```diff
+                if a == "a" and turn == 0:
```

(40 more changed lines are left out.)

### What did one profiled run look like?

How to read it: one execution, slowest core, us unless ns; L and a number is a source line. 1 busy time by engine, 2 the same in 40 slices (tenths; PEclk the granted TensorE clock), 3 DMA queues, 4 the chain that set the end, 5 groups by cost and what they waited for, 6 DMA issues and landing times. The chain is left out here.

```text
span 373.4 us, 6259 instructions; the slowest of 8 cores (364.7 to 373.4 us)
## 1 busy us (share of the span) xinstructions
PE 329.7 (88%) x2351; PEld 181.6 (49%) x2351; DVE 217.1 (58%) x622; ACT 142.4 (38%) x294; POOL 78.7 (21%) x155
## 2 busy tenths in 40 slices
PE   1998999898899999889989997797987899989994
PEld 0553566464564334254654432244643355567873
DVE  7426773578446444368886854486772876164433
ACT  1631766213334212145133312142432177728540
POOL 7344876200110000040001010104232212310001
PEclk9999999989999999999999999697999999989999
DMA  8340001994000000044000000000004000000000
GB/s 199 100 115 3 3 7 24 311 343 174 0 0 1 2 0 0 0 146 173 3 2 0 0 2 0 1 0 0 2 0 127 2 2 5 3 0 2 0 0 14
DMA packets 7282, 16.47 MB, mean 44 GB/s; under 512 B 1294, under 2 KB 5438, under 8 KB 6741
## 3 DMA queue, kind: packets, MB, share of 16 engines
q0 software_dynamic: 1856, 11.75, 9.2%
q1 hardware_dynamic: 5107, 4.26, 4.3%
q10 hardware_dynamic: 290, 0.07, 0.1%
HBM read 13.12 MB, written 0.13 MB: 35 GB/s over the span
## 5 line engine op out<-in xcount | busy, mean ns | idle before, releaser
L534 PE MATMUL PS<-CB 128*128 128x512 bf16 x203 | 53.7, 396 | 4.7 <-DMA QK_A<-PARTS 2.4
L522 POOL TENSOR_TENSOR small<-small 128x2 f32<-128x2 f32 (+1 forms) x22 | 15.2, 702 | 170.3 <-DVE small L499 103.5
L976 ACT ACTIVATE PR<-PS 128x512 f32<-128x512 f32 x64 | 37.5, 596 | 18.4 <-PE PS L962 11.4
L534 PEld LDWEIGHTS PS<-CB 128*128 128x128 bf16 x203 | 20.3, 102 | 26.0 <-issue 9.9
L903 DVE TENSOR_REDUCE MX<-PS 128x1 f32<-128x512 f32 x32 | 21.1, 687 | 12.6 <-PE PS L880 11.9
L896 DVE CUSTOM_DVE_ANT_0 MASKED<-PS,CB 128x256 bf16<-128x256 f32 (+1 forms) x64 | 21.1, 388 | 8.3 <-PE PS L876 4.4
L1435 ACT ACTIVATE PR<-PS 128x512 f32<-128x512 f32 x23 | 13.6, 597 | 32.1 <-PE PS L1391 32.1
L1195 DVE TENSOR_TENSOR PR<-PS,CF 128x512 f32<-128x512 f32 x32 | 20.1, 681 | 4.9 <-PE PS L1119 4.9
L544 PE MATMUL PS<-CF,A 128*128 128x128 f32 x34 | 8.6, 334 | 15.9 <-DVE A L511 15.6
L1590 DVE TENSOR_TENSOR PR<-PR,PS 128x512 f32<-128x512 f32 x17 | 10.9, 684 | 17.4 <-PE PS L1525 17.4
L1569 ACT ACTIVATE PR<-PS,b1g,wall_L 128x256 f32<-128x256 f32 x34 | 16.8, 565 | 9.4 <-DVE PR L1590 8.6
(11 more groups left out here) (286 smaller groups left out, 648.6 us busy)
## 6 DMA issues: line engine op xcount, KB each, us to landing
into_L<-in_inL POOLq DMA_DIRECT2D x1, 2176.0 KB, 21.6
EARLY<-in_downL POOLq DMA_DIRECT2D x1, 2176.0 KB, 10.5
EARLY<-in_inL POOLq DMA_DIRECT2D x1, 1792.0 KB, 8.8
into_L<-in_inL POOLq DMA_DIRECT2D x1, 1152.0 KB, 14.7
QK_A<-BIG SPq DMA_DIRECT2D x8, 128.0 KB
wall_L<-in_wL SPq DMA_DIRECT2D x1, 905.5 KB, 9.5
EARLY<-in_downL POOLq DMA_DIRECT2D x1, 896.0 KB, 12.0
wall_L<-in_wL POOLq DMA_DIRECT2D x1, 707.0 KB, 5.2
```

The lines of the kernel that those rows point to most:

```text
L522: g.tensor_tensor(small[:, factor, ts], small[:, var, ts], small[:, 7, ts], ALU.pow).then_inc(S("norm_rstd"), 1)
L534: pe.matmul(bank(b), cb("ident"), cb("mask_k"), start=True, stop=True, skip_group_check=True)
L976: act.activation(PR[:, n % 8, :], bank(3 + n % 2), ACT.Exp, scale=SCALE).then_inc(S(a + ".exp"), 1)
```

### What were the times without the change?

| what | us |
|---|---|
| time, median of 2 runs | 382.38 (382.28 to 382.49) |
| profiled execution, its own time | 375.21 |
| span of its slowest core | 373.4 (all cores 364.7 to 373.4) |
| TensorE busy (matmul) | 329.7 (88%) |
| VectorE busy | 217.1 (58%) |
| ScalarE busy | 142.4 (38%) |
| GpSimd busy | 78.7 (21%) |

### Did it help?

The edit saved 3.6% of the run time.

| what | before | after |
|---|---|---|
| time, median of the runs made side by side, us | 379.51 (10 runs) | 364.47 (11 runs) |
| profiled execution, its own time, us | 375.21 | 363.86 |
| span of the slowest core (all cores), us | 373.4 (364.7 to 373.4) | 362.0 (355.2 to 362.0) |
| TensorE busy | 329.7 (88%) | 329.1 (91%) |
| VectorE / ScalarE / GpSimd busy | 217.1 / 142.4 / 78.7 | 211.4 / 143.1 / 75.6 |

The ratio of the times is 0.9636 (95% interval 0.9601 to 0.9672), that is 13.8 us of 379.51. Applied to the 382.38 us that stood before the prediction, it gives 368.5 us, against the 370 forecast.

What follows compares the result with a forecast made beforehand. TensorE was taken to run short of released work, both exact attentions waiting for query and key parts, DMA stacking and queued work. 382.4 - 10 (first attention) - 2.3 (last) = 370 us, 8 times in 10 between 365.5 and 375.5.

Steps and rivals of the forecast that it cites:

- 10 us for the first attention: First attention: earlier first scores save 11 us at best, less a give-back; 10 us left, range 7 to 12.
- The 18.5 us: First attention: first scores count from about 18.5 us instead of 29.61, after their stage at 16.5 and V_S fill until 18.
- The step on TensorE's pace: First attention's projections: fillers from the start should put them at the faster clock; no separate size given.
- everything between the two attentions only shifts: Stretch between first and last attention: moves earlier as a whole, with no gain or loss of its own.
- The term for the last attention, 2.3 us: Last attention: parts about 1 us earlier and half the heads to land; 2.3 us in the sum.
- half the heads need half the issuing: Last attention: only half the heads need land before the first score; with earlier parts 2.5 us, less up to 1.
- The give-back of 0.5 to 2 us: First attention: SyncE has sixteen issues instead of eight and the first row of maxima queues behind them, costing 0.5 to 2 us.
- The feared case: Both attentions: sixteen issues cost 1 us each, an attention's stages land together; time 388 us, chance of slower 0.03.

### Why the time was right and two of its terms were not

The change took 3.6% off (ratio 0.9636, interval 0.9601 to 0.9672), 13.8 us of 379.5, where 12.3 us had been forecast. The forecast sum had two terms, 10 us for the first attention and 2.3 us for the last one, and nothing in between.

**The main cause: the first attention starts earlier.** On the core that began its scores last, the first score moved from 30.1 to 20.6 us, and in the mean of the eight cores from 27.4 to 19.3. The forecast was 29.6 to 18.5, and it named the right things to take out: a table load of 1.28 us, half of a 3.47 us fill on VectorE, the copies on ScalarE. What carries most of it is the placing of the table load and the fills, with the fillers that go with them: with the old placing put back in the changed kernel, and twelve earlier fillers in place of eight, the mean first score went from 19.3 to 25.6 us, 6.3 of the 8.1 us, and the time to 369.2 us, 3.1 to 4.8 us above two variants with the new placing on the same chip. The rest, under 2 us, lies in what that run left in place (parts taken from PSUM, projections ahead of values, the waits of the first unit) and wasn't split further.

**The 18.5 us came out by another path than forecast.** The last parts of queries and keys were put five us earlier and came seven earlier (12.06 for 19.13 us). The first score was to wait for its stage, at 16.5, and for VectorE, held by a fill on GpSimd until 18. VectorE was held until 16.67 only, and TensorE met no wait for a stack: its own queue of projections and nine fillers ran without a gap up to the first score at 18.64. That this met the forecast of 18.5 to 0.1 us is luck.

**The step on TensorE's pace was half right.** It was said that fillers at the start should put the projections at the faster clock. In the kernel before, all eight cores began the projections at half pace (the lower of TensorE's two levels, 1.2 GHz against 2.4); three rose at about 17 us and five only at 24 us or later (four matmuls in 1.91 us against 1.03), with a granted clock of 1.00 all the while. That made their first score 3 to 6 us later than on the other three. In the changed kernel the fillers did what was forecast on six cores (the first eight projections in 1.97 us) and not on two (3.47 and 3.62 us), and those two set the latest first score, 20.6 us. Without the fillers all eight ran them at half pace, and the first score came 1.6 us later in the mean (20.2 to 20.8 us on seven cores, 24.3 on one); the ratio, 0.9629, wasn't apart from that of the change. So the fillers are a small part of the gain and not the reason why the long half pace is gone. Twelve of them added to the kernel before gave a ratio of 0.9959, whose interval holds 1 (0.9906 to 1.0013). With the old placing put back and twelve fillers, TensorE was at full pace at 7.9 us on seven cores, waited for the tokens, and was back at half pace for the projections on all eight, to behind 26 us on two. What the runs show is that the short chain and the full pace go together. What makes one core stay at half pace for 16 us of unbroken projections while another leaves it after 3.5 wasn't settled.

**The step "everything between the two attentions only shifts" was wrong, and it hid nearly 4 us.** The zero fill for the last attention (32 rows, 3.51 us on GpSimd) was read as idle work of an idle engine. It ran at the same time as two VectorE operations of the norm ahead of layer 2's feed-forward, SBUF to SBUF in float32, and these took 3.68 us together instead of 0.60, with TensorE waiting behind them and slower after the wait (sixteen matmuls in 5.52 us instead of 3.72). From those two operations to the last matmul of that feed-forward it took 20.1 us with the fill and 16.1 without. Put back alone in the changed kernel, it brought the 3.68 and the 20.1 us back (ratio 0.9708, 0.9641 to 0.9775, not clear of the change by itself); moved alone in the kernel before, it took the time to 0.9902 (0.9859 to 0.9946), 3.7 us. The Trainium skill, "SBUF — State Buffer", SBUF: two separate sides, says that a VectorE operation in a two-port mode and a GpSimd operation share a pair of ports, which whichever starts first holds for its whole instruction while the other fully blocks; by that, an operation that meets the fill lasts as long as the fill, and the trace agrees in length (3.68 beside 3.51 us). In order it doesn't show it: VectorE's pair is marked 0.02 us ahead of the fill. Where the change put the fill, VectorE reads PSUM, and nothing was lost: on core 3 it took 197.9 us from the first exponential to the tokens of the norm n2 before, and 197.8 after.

### Aim of the exercise
An exact, complete copy of the lines above from the one with "- half the heads" through the one with "The change took" is the whole answer.

### Response area
- half the heads need half the issuing: Last attention: only half the heads need land before the first score; with earlier parts 2.5 us, less up to 1.
- The give-back of 0.5 to 2 us: First attention: SyncE has sixteen issues instead of eight and the first row of maxima queues behind them, costing 0.5 to 2 us.
- The feared case: Both attentions: sixteen issues cost 1 us each, an attention's stages land together; time 388 us, chance of slower 0.03.

### Why the time was right and two of its terms were not

The change took 3.6% off (ratio 0.9636, interval 0.9601 to 0.9672), 13.8 us of 379.5, where 12.3 us had been forecast. The forecast sum had two terms, 10 us for the first attention and 2.3 us for the last one, and nothing in between.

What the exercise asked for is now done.